Prova técnica não é um documento só. São camadas diferentes, que respondem a perguntas diferentes, e um dossiê bem montado separa uma da outra. É comum receber um certificado de rosca e achar que se recebeu uma comprovação de travamento sob vibração — são coisas distintas.
| Camada | A que pergunta ela responde | Onde ela está |
|---|---|---|
| Norma de desempenho | A peça atende aos requisitos mecânicos da classe declarada? | Seção “As normas de desempenho e de rosca”, abaixo |
| Norma de rosca | A rosca é intercambiável com o parafuso do projeto? | Mesma seção |
| Ensaio independente | O travamento resiste a vibração transversal, e quem fez a medição? | Ensaio Junker no CETIM |
| Homologação ferroviária | O produto é aceito no caderno de encargos de material rodante? | Normas SNCF de fixação |
| Tratamento de superfície | A peça sobrevive à atmosfera do ativo e sai na desmontagem? | Seção “Tratamentos de superfície”, abaixo |
| Sistema de gestão | Existe um sistema da qualidade por trás da produção? | Sem página dedicada neste site — a certificação ISO 9001 é declarada para a linha |
O princípio de travamento amarra as camadas.

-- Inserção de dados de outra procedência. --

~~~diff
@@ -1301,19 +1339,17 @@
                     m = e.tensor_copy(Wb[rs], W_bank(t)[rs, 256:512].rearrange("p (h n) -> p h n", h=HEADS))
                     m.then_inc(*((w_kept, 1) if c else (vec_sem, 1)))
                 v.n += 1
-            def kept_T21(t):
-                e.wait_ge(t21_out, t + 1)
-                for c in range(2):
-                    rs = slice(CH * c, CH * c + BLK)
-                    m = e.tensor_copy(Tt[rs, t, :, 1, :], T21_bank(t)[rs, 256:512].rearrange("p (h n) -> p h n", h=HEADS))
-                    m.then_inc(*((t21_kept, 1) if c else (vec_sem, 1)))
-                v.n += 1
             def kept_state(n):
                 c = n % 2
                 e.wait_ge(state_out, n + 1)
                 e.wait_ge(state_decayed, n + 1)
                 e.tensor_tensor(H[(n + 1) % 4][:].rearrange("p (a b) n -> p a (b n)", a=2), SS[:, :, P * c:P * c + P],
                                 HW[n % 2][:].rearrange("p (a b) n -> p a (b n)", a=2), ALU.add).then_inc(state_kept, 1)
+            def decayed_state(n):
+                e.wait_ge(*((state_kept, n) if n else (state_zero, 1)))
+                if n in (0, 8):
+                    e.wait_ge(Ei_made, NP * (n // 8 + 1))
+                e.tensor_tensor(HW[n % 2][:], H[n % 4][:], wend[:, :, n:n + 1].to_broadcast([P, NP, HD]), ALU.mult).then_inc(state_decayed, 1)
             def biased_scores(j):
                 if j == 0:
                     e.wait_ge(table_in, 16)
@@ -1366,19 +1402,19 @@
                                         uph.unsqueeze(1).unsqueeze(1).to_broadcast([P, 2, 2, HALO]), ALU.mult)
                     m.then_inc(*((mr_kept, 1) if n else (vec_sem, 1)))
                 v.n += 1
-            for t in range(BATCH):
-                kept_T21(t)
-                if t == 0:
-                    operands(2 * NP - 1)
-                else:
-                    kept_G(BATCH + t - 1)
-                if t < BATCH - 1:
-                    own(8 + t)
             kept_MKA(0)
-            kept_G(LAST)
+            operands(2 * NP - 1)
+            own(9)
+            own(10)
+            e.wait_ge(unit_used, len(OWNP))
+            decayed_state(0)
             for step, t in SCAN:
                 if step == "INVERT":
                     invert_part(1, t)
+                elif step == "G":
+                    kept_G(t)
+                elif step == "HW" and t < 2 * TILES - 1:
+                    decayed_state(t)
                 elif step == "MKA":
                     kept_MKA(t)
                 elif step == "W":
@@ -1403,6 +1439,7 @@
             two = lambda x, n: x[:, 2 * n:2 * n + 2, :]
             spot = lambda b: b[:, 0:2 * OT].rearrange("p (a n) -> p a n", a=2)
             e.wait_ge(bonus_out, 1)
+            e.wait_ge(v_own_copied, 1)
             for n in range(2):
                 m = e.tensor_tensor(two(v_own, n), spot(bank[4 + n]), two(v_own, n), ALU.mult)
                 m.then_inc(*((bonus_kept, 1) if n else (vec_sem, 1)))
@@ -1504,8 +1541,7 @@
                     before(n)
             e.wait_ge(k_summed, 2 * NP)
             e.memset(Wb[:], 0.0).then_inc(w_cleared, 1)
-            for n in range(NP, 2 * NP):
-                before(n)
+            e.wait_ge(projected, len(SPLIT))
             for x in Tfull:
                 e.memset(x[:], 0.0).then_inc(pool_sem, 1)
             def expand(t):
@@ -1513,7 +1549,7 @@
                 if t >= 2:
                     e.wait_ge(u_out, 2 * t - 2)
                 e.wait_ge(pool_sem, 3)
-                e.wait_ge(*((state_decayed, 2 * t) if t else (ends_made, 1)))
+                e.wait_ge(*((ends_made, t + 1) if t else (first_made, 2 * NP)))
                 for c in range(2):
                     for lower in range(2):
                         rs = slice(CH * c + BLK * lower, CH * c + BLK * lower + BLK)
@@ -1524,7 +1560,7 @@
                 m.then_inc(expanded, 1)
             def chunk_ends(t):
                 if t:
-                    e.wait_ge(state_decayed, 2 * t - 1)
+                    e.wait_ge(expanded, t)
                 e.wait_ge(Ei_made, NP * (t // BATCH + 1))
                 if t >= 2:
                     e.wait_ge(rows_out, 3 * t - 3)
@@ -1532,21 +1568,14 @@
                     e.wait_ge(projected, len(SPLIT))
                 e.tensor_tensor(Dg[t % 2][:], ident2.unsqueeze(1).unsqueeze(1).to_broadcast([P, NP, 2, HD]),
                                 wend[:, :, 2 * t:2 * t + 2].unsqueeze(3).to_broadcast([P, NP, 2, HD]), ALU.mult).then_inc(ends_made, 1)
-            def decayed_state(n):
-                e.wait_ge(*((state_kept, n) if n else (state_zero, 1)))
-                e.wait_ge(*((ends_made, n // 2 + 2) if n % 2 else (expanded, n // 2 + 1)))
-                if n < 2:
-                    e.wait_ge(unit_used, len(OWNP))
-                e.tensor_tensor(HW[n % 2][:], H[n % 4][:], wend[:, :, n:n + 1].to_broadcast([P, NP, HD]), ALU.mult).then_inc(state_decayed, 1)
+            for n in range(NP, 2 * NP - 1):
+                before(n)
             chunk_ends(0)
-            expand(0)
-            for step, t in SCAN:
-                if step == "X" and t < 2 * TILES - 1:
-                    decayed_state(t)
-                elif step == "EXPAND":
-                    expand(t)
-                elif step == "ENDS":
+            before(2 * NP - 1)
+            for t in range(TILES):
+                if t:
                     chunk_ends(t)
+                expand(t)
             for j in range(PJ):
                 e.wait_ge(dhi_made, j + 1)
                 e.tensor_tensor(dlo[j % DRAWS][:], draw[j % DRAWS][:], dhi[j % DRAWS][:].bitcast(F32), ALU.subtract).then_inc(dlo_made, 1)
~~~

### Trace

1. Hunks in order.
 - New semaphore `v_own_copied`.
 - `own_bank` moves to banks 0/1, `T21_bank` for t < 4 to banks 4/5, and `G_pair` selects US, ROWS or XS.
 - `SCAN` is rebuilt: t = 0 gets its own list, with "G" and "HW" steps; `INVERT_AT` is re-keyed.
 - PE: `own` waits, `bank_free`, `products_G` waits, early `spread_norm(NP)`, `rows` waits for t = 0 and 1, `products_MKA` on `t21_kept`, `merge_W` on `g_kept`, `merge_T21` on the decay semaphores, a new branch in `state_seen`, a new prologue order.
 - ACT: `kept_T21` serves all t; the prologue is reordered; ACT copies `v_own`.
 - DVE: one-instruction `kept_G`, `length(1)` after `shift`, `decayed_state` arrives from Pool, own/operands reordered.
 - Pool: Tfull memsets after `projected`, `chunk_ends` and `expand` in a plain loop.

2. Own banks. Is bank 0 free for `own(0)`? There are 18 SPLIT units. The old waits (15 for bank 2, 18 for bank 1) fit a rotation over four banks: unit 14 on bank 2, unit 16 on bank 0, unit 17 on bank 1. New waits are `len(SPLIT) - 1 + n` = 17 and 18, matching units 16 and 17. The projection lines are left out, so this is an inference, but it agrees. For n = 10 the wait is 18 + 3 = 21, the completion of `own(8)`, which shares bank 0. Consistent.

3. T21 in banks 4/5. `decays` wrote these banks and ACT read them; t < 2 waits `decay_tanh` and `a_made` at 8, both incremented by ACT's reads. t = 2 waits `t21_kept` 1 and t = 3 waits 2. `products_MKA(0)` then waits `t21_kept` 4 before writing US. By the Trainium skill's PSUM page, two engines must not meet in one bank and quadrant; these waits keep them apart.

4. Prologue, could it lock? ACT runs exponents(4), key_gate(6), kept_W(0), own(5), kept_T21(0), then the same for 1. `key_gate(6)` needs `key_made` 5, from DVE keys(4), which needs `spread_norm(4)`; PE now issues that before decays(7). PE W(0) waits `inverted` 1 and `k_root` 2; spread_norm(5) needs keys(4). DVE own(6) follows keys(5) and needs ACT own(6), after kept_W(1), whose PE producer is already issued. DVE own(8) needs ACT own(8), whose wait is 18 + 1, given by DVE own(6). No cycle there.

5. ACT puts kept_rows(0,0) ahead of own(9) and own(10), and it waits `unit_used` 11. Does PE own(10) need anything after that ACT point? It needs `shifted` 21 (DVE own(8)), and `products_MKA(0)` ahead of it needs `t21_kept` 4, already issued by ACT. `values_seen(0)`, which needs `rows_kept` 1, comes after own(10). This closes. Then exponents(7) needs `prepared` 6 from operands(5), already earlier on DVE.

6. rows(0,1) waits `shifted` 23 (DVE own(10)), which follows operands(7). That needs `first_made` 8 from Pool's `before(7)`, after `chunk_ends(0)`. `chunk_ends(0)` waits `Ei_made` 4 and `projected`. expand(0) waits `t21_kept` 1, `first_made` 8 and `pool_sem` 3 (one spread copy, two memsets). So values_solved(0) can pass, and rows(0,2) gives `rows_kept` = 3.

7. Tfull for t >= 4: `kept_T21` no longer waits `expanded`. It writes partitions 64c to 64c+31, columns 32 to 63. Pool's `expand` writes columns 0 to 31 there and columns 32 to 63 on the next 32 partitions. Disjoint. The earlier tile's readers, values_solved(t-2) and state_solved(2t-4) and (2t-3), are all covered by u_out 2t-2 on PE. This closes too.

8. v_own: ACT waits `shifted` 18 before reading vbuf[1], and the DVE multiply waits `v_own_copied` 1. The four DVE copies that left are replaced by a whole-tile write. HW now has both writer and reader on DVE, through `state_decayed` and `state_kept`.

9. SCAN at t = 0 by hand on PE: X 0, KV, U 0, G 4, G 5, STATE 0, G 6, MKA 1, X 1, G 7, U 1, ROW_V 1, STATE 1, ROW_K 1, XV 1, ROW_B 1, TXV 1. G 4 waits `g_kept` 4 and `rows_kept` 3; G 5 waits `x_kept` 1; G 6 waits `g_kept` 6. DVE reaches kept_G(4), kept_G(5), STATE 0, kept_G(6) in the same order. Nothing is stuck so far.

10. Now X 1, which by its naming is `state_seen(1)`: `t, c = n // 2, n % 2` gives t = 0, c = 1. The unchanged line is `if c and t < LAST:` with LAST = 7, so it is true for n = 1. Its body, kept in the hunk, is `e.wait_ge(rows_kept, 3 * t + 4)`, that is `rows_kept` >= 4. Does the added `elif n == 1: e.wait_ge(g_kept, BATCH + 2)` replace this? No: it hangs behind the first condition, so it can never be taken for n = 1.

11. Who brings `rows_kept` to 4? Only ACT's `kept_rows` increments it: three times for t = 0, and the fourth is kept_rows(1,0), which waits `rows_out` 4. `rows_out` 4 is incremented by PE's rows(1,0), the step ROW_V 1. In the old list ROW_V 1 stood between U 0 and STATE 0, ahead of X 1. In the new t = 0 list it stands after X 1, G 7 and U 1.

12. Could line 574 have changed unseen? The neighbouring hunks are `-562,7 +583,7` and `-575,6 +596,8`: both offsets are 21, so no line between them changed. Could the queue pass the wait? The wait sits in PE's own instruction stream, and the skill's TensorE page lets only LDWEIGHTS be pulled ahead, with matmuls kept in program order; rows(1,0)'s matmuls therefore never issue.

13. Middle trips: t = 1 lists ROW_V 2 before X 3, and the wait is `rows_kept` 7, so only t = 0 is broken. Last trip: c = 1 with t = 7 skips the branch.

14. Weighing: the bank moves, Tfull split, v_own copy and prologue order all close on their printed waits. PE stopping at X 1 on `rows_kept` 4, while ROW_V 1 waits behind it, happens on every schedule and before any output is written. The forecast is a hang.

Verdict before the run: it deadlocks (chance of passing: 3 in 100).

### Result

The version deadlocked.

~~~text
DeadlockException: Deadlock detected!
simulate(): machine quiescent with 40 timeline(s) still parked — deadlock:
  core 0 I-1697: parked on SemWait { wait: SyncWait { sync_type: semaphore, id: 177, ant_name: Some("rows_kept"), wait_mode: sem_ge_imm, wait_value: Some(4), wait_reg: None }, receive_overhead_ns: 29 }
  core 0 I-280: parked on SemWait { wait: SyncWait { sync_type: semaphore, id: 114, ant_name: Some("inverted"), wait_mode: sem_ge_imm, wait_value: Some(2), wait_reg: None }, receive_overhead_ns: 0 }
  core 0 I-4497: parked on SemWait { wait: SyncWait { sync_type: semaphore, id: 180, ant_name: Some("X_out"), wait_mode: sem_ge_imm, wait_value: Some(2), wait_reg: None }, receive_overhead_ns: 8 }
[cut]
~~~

A tecnologia HFR, desenvolvida pela J. Lanfranco & Cie, trava por deformação elástica controlada do próprio aço: fendas usinadas na coroa da porca fazem o material se deformar elasticamente no aperto, gerando o torque prevalente que segura a junta. Por ser elástico, o travamento não se consome na primeira montagem — daí a reutilização de cinco vezes ou mais declarada para a linha, reunida na página de porcas autotravantes.
A especificação começa pelo material e pela classe, porque é o par material + classe que define a faixa de temperatura de trabalho e o conjunto normativo aplicável.
| Material | Classes | Faixa de trabalho | Norma de desempenho |
|---|---|---|---|
| Aço carbono | QV (8) · QK (10) · QL (12) | −50 °C a +300 °C | NF EN ISO 2320 / ISO 898-2 |
| Aço inoxidável | A2-70 (ZE) · A4-70 (ZK) · A4-80 (ZH) | −200 °C a +400 °C | NF EN ISO 3506-2 / ISO 2320 |
As faixas acima valem para o grupo de material, não para cada classe isoladamente. A escolha da classe é de resistência mecânica; a do material é de ambiente, e o inox é a linha indicada para atmosfera corrosiva.
Na rosca, a linha cobre ISO 965-2 na métrica e UNC/UNF conforme ANSI B1.1, além do padrão BS. Checagem barata que evita retrabalho caro: rosca certa na norma errada não monta em campo.
Fora do aço carbono e do inox, há latão, bronze e titânio sob consulta, assim como outros diâmetros e tipos de arruela — nenhum é item de prateleira.
Vale registrar com clareza, porque a confusão é frequente em dossiê técnico: a NF E 25035 é a norma do tratamento anti-engripante Stanal® 400. Ela descreve um tratamento de superfície. Não é norma de desempenho mecânico de porca em aço inoxidável — esse papel é da NF EN ISO 3506-2 em conjunto com a ISO 2320, como está na tabela acima.
A distinção importa na prática: quem exige a NF E 25035 achando que exige classe de resistência acaba especificando um revestimento, e quem a dispensa por achá-la redundante pode ficar sem o tratamento que evita o engripamento na desmontagem.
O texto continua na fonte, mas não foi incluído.